Hello,
I haven't made all the changes you requested but here's my situation.
Le 2021-03-06 à 04 h 45, Niels Möller a écrit :
Nicolas Mora nicolas@babelouest.org writes:
About the byteswapping comment, the code
// A = MSB(64, B) ^ t where t = (n*j)+i A64 = READ_UINT64(B.b); A64 ^= (n*j)+(i+1); WRITE_UINT64(A.b, A64);could be replaced by something like
#if WORDS_BIGENDIAN A.u64 = B.u64 ^ (n*j)+(i+1); #elif HAVE_BUILTIN_BSWAP64 A.u64 = B.u64 ^ __builtin_bswap64((n*j)+(i+1)); #else ... READ_UINT64 / WRITE_UINT64 or some other workaround ... #endif
The problem I have with this is the type of A and B: nettle_block8 and nettle_block16, and in nettle_block16, u64 is declared as 'uint64_t u64[2];'
So do I need to choose B.u64[0] or B.u64[1] depending on the architecture?
Preferably encapsulated into a single macro, so it doesn't have to be duplicated in both the wrap and the unwrap function. There's another example of using __builtin_bswap64 in ctr.c.

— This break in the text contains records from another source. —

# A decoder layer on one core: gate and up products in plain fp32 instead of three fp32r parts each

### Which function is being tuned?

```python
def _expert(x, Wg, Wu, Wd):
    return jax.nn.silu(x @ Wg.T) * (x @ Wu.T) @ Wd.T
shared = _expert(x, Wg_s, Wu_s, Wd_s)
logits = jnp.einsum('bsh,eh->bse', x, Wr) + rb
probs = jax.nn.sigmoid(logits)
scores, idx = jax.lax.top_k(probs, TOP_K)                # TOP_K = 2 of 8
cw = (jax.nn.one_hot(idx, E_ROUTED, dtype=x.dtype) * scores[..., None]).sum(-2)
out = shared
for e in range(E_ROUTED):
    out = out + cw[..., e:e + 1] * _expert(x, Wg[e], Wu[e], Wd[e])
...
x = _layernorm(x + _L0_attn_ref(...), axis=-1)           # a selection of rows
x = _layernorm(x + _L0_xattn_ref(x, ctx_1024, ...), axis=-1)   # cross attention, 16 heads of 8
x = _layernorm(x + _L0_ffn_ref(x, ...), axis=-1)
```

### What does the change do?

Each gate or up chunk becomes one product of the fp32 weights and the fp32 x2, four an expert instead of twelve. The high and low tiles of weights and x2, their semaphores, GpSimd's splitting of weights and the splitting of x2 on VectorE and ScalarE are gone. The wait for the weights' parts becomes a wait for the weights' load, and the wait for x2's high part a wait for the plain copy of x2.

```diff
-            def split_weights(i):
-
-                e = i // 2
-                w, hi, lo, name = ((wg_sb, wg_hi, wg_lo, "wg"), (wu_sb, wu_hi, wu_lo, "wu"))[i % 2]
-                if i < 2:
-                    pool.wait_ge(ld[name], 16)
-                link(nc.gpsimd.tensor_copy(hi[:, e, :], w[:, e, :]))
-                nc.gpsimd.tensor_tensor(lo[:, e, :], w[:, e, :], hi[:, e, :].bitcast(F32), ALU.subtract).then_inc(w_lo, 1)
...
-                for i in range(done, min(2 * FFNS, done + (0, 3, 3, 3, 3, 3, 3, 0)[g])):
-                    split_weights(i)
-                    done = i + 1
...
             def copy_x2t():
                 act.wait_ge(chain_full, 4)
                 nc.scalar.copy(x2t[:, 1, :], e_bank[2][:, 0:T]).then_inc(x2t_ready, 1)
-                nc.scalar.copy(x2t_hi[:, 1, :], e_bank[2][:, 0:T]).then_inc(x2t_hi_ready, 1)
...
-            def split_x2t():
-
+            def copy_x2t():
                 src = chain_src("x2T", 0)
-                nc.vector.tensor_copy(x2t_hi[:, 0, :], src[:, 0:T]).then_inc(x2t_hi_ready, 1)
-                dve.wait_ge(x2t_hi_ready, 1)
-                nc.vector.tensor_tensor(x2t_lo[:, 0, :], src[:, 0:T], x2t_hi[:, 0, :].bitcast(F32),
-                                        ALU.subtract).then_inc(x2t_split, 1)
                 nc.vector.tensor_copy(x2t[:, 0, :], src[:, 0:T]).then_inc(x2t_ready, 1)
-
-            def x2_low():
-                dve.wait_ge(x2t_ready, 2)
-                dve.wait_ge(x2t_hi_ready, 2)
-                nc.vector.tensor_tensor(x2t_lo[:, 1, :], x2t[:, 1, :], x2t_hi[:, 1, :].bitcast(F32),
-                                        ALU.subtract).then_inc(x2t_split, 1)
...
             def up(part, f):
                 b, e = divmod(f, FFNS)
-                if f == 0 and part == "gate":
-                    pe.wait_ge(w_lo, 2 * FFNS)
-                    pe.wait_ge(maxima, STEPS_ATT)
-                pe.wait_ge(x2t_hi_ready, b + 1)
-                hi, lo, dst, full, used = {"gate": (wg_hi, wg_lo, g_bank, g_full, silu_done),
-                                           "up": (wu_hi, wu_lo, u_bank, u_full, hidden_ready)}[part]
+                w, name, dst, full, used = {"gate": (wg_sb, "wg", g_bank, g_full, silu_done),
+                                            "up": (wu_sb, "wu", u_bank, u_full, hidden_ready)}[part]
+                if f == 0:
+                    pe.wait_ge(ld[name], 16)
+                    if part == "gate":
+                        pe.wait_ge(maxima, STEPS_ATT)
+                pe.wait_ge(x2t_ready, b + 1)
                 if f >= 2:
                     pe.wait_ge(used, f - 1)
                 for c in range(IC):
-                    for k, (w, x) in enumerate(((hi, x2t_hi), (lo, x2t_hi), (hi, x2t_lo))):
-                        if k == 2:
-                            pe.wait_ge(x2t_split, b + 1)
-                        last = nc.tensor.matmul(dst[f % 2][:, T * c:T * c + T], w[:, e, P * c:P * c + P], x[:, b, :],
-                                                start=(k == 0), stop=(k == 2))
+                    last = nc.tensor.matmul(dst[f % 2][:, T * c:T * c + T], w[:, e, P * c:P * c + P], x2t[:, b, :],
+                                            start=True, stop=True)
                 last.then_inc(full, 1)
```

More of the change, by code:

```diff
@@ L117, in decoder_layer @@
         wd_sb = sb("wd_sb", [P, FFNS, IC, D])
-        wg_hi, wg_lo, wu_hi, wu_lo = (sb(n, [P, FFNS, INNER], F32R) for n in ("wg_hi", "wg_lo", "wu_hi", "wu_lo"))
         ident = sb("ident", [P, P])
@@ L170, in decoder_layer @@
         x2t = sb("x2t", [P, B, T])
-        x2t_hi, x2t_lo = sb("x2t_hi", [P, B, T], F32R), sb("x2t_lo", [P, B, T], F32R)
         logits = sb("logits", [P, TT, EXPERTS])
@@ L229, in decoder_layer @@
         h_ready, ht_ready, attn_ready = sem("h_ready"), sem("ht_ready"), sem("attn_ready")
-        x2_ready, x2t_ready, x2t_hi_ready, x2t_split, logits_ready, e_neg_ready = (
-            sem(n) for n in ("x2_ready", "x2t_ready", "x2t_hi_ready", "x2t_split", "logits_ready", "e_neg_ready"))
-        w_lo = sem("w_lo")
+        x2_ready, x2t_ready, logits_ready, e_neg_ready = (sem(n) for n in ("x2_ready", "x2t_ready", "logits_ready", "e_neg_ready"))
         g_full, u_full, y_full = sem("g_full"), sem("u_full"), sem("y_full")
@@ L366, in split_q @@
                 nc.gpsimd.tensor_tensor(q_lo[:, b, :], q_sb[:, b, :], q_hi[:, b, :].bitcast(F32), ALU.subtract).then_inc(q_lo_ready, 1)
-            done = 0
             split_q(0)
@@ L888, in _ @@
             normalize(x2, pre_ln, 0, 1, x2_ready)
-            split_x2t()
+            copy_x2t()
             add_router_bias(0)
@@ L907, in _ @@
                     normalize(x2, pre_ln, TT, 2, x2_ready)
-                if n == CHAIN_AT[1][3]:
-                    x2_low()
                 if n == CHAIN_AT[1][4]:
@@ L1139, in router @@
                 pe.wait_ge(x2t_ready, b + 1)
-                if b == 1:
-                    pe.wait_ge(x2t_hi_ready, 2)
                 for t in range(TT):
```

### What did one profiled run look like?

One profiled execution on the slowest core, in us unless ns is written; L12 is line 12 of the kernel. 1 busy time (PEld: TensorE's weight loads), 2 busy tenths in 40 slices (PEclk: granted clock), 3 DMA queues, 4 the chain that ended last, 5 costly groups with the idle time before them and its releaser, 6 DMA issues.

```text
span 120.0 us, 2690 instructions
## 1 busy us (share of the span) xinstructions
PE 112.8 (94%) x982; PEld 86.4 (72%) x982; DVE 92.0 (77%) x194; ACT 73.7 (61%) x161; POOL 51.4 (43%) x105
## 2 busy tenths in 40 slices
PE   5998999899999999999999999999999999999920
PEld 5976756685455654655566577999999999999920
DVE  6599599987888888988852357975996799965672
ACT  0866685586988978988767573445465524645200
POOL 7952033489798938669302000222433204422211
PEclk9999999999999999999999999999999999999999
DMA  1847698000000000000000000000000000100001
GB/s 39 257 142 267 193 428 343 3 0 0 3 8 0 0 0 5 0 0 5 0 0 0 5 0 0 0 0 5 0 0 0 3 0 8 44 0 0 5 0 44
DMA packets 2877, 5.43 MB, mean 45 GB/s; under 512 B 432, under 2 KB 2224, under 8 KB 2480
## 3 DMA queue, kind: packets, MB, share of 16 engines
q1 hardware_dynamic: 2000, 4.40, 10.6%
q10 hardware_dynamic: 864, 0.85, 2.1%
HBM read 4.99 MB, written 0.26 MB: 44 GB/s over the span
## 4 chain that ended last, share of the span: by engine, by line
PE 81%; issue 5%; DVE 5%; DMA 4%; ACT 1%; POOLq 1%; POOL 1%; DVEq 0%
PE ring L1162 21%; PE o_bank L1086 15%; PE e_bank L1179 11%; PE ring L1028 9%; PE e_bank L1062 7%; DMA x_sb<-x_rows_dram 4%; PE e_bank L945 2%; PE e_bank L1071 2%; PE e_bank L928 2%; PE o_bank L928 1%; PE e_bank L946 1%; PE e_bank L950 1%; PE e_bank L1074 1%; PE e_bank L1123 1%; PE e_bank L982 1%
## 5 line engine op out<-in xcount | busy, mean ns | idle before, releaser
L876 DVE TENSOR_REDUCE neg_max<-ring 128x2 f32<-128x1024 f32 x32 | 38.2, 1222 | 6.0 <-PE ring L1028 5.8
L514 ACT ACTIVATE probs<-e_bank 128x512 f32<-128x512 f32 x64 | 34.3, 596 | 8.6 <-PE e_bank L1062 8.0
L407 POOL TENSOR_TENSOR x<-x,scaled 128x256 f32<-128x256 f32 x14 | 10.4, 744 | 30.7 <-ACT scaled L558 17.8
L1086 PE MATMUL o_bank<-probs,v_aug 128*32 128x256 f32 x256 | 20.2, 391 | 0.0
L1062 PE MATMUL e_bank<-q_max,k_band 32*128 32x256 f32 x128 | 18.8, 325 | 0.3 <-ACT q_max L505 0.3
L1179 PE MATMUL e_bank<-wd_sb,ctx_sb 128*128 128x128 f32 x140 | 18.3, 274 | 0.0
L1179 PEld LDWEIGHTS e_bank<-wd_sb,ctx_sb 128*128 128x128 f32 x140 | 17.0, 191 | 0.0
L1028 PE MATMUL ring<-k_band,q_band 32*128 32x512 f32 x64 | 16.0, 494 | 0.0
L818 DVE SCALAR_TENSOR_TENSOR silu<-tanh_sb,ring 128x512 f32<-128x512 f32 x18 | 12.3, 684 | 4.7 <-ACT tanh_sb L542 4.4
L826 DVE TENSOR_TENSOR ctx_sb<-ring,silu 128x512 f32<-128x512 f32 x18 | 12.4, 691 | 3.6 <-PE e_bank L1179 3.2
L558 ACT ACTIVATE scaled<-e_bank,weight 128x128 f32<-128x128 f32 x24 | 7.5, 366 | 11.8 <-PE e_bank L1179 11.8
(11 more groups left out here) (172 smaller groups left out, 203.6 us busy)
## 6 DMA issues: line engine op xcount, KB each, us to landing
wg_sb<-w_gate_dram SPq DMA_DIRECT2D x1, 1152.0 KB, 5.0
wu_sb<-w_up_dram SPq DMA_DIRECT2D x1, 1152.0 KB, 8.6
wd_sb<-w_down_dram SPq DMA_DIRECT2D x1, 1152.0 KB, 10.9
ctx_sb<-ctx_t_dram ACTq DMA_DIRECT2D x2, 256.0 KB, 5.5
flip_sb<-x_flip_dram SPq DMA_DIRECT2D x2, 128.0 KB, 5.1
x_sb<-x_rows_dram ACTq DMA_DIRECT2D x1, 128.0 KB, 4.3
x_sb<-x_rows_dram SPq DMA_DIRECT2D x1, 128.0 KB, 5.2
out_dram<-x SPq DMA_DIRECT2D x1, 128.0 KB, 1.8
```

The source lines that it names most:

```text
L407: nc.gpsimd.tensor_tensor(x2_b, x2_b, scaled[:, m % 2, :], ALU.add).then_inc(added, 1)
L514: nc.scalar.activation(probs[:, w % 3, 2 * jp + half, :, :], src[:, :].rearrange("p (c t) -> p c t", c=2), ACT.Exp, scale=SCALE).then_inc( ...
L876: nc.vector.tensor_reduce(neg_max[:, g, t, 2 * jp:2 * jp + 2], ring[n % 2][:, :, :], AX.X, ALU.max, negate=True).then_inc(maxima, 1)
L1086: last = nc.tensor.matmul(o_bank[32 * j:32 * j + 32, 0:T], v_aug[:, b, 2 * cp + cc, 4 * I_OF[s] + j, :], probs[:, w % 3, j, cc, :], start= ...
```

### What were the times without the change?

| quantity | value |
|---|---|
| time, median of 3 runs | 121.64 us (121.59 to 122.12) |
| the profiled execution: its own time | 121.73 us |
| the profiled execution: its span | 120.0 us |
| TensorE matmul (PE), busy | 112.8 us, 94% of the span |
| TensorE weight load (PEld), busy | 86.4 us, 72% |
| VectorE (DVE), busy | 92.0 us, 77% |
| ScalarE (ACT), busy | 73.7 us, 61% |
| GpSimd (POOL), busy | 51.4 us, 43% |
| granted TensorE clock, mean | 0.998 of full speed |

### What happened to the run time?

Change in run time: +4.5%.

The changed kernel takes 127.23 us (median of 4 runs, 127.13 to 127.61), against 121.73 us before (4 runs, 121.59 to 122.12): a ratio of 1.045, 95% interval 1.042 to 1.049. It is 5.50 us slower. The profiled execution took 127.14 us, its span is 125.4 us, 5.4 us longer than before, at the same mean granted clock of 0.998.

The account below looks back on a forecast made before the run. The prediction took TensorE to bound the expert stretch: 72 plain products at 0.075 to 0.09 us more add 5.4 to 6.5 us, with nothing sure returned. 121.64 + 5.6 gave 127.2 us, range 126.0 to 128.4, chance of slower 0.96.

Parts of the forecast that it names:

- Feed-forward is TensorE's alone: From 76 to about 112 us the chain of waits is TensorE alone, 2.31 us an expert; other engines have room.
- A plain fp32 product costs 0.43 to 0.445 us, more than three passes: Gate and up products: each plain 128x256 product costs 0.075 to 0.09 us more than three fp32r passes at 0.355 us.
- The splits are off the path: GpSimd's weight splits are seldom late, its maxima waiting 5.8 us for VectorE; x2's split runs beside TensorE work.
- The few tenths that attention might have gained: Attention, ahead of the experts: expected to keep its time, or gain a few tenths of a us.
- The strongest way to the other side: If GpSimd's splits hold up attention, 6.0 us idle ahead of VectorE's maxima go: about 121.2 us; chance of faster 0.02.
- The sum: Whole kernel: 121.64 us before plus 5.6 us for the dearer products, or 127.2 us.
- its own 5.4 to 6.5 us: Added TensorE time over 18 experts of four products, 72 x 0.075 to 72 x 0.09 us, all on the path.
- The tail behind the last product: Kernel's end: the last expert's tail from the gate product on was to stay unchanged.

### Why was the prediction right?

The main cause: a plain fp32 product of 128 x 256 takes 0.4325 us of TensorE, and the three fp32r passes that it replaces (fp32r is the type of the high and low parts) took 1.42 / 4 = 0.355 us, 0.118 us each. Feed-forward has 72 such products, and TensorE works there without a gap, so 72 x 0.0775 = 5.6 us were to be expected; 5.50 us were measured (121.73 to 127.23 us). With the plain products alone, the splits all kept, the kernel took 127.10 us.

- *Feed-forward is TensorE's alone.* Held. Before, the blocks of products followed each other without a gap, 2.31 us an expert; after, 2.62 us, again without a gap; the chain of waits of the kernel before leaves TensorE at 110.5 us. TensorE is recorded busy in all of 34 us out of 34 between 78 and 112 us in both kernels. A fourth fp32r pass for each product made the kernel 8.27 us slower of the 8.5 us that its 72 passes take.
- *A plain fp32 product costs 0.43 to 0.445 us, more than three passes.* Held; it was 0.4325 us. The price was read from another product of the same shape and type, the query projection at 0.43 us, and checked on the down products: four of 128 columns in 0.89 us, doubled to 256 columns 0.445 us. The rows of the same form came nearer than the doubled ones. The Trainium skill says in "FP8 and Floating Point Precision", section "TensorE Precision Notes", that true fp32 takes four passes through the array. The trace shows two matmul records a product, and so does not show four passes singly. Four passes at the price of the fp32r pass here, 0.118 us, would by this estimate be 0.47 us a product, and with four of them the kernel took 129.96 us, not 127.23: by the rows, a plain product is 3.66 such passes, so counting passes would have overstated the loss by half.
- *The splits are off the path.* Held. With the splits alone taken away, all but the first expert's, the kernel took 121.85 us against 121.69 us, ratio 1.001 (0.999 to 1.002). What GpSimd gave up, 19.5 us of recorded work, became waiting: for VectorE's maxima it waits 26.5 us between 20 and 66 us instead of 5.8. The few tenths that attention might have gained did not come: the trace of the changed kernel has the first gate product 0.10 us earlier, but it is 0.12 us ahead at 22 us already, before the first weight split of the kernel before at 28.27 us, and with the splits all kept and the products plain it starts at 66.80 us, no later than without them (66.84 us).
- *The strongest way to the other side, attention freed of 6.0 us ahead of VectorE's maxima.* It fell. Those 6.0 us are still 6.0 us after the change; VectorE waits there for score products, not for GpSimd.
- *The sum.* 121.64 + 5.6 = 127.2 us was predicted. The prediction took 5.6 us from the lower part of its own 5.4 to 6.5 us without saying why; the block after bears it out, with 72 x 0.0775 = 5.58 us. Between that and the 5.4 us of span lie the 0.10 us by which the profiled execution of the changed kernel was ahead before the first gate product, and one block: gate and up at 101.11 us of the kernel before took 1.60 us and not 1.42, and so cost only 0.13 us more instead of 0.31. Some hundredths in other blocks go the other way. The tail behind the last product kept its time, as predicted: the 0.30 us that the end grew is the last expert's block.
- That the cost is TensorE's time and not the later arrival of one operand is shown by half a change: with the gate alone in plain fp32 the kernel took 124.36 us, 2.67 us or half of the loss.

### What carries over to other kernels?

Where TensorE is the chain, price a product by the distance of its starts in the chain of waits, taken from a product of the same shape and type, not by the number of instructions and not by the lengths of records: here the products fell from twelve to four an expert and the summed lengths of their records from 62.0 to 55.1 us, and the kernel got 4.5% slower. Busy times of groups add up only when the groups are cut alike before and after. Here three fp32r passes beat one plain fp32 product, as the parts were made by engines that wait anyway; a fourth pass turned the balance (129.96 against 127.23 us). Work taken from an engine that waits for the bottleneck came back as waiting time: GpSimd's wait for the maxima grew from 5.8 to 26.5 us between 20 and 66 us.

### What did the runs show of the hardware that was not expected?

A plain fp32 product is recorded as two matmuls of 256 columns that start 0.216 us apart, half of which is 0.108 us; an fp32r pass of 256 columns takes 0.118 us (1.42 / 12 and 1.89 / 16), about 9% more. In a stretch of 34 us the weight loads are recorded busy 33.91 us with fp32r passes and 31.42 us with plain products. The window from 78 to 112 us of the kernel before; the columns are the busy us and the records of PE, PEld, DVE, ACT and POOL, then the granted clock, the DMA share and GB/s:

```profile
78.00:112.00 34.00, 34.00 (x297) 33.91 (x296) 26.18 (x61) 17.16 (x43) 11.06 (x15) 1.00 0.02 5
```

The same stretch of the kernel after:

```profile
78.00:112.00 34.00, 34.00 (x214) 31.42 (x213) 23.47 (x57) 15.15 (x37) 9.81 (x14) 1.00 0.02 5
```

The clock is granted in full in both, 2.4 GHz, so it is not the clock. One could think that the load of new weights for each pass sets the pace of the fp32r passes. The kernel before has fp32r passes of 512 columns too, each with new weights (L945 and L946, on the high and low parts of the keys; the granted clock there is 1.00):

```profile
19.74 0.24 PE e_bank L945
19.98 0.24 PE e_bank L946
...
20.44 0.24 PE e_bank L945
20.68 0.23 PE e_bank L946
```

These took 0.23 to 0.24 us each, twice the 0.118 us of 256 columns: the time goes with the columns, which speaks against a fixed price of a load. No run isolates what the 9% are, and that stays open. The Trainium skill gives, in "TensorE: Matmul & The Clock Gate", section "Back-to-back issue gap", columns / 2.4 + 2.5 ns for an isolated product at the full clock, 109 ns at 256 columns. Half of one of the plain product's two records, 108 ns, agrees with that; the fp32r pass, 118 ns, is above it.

I've started something like that:
#if WORDS_BIGENDIAN #define MSB_XOR_T_WRAP(A, B, xor) A.u64 = B.u64 ^ (xor); #elif HAVE_BUILTIN_BSWAP64 #define MSB_XOR_T_WRAP(A, B, xor) A.u64 = B.u64 ^ __builtin_bswap64((xor)); #else #define MSB_XOR_T_WRAP(A, B, xor) \ uint64_t A64_##A##; \ A64_##A## = READ_UINT64 (B.b); \ A64_##A## ^= (xor); \ WRITE_UINT64 (A.b, A64_##A##); \ #endif
First I need to fix my B.u64 issue
- Intialization: If you don't intend to use the initial values, omit
initialization in declarations like
union nettle_block16 I = {0}, B = {0}; union nettle_block8 A = {0};
Fixed
- Some or all memcpys in the main loop can be replaced by uint64_t
operations, e.g.,
I.u64 = A.u64;
instead of
memcpy(I.b, A.b, 8);
I have the same problem with B.u64 being an array
Therefore I removed 'uint8_t R[64]' to use TMP_GMP_DECL(R, uint8_t); instead.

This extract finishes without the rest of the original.